8. Il résulte de tout ce qui précède que les conclusions de M. D… aux fins d’annulation de l’arrêté contesté doivent être rejetées. Par voie de conséquence, il y a également lieu de rejeter ses conclusions aux fins d’injonction ainsi que celles relatives aux frais de justice.
DECIDE :
Article 1 : La requête de M. D… est rejetée.
Article 2 : Le présent jugement sera notifié à M. F… D… et au préfet de Mayotte.
Copie sera transmise aux ministres des outre-mer et de l’intérieur en application de l’article R. 751-8 du code de justice administrative.

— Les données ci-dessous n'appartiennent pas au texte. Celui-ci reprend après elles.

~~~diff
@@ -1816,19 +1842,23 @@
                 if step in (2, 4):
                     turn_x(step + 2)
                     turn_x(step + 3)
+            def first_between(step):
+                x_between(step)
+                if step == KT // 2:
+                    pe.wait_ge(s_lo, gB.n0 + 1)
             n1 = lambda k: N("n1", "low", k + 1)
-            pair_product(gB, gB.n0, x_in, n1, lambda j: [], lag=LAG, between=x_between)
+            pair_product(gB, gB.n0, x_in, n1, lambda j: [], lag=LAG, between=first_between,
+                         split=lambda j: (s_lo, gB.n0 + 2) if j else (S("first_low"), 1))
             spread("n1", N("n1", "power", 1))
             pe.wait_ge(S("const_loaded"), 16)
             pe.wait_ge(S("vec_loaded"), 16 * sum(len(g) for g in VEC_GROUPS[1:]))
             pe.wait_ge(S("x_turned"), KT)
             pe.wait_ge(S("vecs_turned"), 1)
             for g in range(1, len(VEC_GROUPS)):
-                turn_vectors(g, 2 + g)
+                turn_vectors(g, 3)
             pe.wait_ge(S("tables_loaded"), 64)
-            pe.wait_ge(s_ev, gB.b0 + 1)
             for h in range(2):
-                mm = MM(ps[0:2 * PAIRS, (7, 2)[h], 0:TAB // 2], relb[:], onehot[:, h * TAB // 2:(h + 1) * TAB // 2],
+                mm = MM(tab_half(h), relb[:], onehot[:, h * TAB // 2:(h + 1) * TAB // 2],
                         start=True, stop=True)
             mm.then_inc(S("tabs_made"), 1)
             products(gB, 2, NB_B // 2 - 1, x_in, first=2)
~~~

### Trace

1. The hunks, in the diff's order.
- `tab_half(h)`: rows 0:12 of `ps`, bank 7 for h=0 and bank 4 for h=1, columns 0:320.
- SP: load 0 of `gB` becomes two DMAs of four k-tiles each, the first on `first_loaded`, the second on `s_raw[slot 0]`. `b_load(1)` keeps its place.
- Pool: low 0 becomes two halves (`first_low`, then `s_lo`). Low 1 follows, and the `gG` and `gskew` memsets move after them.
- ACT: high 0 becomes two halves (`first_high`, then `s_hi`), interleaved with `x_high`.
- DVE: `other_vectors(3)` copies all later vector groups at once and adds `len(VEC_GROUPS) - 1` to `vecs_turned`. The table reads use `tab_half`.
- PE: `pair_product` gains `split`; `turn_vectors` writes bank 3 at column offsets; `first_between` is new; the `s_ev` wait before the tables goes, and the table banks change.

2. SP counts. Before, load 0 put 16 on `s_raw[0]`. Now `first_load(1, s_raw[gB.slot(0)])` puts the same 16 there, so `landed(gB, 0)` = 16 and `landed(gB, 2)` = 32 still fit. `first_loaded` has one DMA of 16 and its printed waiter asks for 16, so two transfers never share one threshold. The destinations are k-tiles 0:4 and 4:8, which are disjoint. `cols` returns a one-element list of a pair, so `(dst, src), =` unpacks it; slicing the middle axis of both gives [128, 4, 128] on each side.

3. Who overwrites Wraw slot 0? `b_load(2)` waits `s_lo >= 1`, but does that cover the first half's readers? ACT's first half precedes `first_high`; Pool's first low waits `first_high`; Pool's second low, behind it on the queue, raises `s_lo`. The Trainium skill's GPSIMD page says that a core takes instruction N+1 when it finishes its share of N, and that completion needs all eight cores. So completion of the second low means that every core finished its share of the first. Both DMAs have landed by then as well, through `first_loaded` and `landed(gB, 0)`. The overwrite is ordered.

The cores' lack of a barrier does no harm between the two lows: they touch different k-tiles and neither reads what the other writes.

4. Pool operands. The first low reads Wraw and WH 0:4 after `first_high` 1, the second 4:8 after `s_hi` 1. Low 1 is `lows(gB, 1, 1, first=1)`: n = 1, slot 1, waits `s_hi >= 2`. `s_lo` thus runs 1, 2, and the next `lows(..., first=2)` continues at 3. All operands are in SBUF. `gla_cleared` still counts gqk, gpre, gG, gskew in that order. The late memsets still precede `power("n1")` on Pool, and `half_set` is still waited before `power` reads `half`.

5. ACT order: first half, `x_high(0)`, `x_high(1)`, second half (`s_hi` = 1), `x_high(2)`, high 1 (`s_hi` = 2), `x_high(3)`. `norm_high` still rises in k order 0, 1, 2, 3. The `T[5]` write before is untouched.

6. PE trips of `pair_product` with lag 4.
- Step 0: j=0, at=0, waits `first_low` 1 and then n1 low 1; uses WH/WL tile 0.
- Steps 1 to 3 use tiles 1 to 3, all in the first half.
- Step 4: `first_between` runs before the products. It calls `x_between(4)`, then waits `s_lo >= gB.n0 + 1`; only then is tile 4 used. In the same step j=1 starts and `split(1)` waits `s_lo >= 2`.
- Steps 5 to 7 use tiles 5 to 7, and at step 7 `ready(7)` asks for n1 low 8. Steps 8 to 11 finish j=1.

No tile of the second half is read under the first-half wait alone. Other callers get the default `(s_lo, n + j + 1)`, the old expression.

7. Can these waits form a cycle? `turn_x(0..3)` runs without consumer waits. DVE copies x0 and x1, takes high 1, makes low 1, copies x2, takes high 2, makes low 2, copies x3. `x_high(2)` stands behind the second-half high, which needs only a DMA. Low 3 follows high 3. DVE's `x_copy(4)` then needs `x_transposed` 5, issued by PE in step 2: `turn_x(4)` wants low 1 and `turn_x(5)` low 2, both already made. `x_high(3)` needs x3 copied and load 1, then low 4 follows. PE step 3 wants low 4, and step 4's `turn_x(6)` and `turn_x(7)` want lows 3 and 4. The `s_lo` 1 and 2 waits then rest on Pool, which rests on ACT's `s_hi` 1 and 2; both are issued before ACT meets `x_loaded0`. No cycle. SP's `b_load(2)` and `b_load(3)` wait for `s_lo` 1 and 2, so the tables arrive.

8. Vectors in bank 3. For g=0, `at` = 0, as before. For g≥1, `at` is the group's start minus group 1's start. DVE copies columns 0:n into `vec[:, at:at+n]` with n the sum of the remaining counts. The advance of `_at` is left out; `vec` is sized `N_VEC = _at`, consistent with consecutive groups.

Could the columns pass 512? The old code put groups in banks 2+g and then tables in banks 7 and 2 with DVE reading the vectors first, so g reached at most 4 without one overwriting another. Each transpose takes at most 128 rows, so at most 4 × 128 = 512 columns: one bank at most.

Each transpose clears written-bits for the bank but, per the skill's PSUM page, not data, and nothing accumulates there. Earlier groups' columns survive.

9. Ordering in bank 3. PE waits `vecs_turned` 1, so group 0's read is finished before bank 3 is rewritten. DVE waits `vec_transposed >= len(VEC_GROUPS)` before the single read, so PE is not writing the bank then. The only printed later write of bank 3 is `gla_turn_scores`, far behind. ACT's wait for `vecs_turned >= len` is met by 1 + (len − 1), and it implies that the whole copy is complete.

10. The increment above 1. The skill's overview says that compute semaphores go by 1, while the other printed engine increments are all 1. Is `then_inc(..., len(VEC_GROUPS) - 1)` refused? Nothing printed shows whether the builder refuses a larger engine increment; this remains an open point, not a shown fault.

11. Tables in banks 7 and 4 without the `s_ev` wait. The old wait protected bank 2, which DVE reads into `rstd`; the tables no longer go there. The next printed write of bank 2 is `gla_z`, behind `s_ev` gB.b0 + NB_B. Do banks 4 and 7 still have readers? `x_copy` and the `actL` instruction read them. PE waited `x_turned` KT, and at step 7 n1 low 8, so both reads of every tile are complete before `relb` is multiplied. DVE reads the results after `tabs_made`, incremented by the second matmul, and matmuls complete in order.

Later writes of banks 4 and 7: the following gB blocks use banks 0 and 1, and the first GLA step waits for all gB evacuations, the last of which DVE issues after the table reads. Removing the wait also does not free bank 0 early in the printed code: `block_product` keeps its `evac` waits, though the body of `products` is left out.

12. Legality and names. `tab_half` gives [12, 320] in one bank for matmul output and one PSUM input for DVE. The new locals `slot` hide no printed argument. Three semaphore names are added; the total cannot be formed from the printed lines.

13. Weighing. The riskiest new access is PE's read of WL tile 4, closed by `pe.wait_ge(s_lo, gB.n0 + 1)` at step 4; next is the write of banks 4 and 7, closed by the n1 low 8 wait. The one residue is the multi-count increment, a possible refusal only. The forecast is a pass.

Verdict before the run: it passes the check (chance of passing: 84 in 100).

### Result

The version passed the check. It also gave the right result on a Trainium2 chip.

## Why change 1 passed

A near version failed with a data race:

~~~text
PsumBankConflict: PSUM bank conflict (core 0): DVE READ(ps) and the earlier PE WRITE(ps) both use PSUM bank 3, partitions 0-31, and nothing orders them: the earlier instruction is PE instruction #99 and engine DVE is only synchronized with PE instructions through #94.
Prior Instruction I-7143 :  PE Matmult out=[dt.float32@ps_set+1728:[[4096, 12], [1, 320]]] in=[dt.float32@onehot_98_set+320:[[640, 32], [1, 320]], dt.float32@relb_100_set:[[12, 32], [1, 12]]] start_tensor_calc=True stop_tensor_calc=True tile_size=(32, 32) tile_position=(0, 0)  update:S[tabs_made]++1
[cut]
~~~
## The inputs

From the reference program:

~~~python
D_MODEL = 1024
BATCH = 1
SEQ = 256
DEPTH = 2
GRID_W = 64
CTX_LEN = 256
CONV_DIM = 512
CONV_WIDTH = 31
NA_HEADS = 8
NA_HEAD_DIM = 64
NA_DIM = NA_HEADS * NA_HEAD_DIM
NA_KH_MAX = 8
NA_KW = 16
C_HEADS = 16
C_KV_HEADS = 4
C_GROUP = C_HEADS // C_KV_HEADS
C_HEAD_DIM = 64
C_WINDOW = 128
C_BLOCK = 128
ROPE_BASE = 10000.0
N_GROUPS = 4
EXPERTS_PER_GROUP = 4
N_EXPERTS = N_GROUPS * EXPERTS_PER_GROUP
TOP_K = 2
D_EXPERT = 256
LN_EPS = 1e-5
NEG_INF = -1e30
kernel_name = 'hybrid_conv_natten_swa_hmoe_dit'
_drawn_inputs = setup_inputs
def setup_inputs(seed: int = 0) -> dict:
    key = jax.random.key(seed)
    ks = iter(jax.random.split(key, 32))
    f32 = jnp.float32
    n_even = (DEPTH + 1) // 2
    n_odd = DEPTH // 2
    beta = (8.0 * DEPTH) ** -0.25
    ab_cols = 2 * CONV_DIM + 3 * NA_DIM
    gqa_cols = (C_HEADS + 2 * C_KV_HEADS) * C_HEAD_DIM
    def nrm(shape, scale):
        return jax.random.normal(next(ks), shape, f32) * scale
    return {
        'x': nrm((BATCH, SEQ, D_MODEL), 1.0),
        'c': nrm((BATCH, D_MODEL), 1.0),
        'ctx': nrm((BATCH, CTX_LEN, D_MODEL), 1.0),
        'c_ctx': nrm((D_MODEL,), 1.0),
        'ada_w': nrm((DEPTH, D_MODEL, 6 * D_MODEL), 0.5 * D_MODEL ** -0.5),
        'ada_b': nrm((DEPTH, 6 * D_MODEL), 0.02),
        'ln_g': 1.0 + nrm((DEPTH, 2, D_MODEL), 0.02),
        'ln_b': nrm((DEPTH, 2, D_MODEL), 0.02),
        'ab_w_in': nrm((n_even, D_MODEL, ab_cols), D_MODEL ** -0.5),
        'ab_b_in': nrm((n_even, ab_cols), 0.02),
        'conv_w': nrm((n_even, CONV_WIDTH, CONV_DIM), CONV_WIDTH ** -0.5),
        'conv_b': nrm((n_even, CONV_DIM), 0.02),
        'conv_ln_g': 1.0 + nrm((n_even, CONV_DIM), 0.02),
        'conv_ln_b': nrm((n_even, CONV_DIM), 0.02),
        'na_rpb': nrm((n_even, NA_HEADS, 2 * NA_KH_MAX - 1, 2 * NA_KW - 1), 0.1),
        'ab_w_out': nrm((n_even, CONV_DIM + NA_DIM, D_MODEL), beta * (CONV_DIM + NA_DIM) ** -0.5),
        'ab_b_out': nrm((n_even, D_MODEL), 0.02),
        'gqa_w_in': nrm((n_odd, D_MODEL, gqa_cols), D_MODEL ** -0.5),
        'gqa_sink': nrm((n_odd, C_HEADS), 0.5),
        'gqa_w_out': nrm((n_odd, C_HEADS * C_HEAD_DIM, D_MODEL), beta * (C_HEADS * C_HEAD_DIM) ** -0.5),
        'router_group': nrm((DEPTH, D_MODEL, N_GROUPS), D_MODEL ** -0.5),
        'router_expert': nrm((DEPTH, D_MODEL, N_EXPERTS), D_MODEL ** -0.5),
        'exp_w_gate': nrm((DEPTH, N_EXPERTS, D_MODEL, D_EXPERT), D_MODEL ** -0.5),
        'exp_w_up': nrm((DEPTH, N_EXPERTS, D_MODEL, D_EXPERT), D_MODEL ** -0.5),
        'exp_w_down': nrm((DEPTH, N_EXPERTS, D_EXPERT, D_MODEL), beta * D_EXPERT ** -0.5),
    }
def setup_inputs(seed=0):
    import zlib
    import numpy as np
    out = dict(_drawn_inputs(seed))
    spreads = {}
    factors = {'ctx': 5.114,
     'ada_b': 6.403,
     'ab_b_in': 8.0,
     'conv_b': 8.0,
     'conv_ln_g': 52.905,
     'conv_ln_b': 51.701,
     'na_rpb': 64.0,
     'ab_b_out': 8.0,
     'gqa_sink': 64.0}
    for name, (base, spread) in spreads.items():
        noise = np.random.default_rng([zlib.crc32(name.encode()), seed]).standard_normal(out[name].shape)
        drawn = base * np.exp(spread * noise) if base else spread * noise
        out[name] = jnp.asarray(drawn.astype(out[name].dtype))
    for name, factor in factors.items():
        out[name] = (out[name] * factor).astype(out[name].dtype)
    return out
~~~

Délibéré après l’audience du 2 juin 2025, à laquelle siégeaient :
- M. Sorin, président,
- M. Le Merlus, conseiller,
- Mme Beddeleem, conseillère.
Rendu public par mise à disposition au greffe le 16 juin 2025
Le rapporteur,
Le président,
T. LE MERLUS
T. SORIN
La greffière,
N. SERHIR
La République mande et ordonne au préfet de Mayotte en ce qui le concerne ou à tous commissaires de justice à ce requis en ce qui concerne les voies de droit commun contre les parties privées, de pourvoir à l’exécution de la présente décision.